The Hillsborough County Sheriff’s Office released aerial footage of the sinkhole:
Florida sinkhole reopens after two years
Play Video2:12
This aerial footage shows a giant sinkhole in Florida that has opened up in the same spot two years after swallowing and killing a man. (Hillsborough County Sheriff’s Office)
Jeffery Bush, 37, had been asleep in the little blue house on Feb. 28, 2013, when at about 11 p.m., a giant sinkhole opened below and swallowed his entire bedroom.
Bush’s brother, Jeremy, jumped into the hole to try to rescue his brother. Emergency responders pulled him out, and Jeffery Bush’s body was never recovered.The sinkhole on Wednesday in Seffner, Florida. (Hillsborough County Sheriff's Office)
Crews tried to lower listening devices into the hole but it was unstable; another collapse buried one such device. Days later, authorities deemed the property too unsafe to enter and decided to demolish the house.
“I want to let him know I loved him,” Jeremy Bush told the Tampa Bay Timesbefore gravel was poured into the giant hole. “I tried my hardest to get you out, bro.”
The sinkhole measured 15 feet wide and 20 feet deep, with a “disturbed area” of soil measuring 50 feet around the hole, documents showed.

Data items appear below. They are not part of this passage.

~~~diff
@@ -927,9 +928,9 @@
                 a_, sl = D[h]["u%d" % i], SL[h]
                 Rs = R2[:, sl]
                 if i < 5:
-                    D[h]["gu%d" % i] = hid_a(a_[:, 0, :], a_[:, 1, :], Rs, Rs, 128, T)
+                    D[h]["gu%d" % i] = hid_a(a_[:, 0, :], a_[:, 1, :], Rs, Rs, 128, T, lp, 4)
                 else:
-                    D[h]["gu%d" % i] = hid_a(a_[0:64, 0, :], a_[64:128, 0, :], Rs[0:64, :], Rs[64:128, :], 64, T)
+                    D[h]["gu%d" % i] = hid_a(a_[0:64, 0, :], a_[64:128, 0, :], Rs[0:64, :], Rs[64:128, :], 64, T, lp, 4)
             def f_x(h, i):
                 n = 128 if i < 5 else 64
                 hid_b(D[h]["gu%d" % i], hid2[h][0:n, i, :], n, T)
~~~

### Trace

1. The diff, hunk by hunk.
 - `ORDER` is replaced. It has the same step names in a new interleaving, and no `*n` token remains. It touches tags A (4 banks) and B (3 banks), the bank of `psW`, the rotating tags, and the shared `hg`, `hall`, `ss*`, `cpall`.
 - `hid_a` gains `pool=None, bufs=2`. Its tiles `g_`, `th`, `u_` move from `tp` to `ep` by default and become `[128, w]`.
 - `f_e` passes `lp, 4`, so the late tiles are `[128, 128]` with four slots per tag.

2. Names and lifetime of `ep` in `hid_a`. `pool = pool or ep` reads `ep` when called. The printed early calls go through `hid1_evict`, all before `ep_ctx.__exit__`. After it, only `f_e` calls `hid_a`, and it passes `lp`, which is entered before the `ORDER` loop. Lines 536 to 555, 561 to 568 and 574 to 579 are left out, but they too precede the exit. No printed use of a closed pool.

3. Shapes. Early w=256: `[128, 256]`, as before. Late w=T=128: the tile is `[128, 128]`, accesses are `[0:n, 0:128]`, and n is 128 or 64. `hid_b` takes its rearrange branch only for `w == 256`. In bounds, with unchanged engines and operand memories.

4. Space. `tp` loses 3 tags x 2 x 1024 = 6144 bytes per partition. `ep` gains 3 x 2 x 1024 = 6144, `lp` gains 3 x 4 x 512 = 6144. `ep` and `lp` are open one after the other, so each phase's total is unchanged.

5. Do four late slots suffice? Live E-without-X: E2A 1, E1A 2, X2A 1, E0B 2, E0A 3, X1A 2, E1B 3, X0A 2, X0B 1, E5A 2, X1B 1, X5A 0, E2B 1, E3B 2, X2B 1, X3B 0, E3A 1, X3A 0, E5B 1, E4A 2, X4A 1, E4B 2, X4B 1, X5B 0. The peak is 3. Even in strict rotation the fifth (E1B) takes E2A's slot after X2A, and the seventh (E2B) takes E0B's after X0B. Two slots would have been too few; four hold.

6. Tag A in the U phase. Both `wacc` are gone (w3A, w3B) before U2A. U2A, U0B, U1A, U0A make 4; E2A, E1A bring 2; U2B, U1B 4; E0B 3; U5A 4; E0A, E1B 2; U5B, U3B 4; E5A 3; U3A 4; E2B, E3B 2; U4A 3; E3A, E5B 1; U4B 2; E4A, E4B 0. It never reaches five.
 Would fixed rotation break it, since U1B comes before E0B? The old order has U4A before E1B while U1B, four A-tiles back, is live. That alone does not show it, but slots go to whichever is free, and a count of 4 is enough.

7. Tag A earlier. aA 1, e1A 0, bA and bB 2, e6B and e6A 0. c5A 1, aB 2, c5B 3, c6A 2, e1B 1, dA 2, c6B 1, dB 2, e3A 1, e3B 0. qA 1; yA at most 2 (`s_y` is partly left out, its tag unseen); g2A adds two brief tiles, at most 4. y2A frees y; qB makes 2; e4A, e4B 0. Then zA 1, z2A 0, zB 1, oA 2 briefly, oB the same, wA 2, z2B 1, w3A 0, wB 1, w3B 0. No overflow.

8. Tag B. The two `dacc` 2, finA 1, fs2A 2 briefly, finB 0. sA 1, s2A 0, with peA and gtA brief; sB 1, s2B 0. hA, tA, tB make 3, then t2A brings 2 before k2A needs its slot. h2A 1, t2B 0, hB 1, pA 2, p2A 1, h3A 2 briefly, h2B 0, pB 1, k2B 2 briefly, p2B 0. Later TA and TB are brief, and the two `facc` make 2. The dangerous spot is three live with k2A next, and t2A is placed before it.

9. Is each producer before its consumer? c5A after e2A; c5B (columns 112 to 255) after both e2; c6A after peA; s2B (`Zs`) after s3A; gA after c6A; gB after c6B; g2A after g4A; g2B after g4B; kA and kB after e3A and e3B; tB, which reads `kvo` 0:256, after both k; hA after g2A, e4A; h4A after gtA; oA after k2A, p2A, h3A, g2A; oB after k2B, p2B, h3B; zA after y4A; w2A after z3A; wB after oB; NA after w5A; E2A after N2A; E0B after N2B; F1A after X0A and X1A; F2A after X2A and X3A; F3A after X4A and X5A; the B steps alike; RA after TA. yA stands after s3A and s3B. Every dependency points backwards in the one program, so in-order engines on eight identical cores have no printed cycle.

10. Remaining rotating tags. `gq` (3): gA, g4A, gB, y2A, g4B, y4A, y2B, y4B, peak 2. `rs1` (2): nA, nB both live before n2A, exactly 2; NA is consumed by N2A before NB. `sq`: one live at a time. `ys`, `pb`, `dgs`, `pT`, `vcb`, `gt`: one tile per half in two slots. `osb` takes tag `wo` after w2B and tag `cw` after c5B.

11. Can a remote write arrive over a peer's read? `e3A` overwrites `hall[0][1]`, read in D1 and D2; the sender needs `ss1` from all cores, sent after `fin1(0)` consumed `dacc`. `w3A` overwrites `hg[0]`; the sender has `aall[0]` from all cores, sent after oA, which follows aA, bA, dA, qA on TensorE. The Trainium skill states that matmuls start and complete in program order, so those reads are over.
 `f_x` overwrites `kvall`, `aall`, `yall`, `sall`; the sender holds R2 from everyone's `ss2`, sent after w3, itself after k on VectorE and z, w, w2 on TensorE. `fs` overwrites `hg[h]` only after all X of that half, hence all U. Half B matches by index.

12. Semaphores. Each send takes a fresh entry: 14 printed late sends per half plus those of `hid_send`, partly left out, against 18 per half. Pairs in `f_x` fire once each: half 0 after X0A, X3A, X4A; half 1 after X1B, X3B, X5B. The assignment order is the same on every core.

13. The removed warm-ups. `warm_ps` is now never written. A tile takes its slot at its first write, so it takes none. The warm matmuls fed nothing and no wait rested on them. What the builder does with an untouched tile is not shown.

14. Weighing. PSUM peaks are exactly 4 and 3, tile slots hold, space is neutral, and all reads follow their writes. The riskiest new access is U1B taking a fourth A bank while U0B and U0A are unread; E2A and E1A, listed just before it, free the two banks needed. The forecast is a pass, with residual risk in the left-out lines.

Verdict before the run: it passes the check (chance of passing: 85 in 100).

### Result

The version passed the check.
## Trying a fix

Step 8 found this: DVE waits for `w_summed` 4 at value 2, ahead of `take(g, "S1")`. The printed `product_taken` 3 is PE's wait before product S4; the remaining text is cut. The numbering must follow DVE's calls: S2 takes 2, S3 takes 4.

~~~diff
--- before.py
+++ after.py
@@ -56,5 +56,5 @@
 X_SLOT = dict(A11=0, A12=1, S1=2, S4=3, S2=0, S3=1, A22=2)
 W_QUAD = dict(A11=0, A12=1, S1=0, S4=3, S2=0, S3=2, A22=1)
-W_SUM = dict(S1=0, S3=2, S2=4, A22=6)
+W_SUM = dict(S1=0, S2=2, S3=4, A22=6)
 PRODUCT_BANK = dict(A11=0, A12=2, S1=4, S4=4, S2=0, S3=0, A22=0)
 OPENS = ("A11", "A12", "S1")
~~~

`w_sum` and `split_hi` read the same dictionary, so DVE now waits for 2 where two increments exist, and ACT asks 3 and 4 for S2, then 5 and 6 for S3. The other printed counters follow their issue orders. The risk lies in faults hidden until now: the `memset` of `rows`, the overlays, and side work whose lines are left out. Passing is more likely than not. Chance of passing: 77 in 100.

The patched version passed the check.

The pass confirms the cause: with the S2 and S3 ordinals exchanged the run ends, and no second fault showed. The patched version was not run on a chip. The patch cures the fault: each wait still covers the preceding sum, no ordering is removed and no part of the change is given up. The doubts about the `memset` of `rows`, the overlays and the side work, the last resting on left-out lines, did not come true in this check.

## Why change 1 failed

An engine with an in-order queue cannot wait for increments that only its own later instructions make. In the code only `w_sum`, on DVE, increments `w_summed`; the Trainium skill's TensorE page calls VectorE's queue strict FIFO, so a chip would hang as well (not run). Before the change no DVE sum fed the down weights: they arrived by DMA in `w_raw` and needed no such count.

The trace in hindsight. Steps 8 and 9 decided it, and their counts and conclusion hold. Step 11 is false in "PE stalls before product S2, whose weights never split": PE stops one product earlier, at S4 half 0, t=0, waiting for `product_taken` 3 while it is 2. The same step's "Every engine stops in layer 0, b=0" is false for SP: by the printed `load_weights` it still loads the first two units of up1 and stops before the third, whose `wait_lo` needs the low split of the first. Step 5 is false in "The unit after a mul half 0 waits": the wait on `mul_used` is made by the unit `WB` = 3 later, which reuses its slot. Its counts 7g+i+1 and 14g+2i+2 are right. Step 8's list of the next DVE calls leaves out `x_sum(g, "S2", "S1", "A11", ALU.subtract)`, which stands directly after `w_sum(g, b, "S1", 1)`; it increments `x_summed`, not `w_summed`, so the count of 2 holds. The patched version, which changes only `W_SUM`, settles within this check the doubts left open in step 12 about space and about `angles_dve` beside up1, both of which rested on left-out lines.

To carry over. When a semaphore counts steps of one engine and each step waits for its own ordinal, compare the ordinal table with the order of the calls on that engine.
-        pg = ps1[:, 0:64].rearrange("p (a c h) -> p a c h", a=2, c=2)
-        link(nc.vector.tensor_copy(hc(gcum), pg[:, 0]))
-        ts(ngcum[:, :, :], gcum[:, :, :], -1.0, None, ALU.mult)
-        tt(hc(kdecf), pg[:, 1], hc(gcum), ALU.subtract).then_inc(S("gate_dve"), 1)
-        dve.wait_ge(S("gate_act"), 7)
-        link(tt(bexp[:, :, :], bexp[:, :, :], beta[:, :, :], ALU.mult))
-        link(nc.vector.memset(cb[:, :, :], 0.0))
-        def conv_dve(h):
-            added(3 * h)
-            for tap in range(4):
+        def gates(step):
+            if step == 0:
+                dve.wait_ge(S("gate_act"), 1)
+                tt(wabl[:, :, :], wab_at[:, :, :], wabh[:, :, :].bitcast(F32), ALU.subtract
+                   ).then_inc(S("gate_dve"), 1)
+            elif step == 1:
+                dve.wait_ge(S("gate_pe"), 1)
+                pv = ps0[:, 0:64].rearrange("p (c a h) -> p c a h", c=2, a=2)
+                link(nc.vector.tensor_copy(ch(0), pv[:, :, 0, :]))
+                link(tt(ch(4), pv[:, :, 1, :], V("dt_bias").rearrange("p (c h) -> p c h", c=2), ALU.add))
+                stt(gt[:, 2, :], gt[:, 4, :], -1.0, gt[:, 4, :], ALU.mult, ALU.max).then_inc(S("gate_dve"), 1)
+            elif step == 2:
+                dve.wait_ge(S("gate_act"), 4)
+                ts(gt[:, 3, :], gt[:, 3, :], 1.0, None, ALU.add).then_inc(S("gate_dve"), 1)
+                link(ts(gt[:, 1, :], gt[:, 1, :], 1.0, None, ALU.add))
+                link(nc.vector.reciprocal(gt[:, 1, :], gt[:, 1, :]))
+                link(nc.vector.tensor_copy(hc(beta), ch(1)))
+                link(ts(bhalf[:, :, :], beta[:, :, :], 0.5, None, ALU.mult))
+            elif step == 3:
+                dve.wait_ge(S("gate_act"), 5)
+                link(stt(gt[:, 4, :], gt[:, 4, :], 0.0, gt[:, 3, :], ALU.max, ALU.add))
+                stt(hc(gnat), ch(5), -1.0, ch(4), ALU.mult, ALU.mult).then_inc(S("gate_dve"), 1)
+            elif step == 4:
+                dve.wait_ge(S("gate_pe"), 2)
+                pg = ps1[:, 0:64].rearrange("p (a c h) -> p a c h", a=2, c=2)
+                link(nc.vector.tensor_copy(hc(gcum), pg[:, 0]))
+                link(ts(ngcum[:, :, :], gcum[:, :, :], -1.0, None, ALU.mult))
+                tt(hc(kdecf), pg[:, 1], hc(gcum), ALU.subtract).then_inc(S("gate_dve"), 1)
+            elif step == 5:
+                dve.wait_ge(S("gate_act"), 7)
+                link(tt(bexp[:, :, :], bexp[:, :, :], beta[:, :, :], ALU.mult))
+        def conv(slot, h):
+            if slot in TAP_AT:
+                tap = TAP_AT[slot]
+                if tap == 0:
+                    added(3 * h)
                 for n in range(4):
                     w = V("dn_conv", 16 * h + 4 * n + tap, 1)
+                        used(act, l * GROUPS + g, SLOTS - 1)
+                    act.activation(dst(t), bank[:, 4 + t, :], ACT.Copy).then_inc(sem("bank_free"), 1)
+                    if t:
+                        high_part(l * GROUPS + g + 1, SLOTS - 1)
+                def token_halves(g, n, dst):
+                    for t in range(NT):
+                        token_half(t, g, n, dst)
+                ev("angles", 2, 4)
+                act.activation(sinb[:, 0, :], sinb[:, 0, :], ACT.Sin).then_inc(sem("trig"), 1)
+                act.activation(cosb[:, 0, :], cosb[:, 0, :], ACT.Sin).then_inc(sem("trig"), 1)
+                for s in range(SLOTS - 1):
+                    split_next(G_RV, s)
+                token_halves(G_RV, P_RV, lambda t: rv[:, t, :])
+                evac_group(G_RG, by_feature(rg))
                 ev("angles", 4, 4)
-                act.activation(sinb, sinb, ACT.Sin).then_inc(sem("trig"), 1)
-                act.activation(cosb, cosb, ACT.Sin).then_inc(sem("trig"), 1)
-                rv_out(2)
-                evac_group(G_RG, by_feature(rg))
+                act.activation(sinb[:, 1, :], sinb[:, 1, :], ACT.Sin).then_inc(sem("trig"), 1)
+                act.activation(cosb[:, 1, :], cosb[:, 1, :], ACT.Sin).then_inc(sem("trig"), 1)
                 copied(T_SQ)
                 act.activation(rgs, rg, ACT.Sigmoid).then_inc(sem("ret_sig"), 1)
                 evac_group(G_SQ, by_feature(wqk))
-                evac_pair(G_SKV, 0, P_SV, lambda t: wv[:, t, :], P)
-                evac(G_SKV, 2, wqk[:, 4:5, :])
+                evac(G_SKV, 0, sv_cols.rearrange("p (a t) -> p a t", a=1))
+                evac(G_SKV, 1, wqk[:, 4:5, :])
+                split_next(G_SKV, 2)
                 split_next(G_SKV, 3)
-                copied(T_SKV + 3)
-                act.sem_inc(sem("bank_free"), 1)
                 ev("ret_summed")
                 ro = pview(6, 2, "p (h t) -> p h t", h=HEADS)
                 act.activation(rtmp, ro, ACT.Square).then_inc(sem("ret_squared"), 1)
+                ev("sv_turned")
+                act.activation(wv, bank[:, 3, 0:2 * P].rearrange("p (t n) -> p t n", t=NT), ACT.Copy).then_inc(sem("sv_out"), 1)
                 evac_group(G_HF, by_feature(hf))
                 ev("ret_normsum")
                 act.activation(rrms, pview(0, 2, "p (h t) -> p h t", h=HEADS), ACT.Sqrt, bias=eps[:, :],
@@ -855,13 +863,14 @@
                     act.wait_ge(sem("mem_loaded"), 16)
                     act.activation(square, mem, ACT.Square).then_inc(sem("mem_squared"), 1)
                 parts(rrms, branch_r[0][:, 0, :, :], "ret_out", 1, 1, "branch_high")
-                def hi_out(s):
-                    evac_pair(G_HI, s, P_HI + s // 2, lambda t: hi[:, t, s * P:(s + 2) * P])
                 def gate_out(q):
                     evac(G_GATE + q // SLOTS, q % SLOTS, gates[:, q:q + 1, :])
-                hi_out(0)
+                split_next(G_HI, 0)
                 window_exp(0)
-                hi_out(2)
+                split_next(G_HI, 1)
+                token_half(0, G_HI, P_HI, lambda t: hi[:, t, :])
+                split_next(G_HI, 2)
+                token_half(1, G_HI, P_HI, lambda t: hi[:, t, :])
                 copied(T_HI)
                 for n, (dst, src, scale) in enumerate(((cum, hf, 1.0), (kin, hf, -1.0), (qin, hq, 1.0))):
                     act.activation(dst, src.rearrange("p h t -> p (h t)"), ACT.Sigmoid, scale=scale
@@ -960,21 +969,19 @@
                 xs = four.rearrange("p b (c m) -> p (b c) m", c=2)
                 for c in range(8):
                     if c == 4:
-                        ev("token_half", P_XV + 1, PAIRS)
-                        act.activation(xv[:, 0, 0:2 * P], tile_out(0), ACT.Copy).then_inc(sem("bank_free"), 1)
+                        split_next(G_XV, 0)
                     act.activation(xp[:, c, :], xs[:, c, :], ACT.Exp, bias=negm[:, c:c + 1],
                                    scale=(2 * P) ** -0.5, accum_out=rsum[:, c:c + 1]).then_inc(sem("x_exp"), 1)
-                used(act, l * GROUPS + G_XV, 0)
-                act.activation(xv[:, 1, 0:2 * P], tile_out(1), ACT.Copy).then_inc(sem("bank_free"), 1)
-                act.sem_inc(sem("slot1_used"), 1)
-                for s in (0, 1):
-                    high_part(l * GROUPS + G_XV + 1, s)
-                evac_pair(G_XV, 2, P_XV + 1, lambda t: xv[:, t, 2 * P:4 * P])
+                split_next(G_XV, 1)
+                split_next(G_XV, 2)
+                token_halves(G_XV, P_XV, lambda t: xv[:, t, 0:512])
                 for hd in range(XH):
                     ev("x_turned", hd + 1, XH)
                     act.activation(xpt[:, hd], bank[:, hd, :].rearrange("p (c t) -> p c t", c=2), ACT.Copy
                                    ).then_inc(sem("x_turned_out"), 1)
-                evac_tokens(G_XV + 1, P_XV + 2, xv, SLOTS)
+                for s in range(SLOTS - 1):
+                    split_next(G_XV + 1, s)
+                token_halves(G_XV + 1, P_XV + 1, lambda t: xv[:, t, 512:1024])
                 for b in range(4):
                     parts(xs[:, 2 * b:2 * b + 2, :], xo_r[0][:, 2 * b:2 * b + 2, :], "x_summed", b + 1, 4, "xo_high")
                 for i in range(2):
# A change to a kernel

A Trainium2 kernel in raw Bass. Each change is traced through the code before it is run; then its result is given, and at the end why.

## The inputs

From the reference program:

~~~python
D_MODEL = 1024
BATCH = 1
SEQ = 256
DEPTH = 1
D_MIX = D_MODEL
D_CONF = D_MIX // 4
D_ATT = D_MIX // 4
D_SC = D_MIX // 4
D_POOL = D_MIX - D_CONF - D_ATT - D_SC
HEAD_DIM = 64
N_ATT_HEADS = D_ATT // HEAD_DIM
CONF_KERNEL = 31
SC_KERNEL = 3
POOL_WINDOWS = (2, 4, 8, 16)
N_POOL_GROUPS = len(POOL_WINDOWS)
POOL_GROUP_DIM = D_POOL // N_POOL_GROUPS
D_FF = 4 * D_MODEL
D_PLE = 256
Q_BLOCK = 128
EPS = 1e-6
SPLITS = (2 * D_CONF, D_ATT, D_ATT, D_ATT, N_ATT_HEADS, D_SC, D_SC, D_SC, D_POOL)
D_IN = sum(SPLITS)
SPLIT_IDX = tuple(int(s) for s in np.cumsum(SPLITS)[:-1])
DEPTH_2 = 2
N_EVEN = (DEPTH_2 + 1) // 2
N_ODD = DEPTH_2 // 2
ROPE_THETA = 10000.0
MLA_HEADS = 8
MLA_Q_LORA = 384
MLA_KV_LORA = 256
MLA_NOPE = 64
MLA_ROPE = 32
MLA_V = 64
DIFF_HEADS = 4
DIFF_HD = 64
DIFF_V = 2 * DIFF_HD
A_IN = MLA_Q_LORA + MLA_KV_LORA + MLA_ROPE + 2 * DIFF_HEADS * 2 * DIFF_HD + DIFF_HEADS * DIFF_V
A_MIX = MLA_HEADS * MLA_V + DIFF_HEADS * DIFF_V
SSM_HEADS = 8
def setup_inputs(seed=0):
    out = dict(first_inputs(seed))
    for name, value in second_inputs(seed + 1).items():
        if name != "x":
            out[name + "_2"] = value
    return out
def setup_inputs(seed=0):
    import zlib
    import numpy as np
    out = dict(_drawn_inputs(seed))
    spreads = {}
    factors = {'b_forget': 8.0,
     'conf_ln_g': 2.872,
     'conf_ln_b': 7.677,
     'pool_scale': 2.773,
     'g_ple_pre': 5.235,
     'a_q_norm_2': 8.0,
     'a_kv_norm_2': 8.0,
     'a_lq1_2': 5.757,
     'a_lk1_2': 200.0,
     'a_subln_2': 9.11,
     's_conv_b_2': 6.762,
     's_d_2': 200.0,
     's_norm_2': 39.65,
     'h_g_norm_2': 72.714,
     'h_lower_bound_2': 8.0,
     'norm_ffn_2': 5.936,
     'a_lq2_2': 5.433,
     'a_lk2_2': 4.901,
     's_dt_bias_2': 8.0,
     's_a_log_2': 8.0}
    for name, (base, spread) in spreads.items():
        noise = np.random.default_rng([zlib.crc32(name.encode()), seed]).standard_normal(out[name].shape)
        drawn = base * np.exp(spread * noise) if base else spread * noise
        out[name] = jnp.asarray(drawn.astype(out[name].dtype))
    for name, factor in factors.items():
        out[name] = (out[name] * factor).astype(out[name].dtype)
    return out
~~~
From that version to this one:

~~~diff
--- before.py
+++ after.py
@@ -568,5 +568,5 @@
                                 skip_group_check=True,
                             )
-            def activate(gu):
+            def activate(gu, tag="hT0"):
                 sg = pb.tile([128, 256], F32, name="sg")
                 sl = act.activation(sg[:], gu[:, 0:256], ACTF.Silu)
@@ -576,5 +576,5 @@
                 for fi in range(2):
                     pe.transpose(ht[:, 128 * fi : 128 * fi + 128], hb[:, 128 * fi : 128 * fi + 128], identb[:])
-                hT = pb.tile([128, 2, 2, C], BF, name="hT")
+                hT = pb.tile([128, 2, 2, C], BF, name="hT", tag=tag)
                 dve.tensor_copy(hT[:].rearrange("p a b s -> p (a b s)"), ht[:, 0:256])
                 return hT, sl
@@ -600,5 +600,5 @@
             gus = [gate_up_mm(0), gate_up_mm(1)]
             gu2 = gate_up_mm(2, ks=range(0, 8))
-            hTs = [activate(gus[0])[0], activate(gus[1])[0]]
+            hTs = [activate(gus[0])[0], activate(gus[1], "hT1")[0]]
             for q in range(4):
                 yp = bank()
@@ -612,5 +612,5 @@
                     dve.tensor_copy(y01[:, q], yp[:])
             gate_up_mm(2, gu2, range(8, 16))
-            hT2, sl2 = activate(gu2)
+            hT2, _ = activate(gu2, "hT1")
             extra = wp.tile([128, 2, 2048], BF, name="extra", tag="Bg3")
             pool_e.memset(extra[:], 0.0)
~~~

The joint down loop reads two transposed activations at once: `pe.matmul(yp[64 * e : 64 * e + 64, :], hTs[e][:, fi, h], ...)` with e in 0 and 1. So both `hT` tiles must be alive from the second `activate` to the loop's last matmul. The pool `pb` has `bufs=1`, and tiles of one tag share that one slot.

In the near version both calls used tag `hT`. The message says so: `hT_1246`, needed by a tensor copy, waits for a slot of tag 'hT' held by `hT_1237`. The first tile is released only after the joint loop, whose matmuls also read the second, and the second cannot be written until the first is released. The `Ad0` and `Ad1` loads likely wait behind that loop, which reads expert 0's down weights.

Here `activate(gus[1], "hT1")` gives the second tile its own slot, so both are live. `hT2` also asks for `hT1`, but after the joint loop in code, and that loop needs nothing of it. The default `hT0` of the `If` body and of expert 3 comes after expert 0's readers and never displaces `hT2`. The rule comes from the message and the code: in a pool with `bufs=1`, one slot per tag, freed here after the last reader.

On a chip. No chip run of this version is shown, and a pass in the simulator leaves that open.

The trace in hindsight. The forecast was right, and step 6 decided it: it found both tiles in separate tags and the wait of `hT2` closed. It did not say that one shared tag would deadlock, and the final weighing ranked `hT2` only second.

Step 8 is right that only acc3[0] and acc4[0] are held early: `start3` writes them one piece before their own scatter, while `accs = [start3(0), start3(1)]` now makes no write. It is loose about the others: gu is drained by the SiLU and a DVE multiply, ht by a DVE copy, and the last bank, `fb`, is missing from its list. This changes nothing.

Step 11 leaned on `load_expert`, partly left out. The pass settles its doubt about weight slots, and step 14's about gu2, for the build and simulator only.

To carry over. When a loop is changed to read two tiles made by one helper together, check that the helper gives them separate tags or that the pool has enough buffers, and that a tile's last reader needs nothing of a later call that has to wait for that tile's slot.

Florida has more sinkholes than any other state, according to the Florida Office of Insurance Regulation. They occur because the entire state has limestone beneath it, which slowly dissolves from weak natural acids in rain and soil,according to the Florida Department of Environmental Protection.
State law requires insurers to cover “catastrophic ground cover collapse,” according to the insurance regulation agency. Hillsborough County, where Jeffery Bush died, is in “sinkhole alley.”
While thousands of Florida sinkholes have been reported in recent decades,Florida Geological Survey geologist Clint Kromhout told the Orlando Sentinel that there have been just four sinkhole deaths reported in the state. He called sinkhole fatalities “extremely rare.”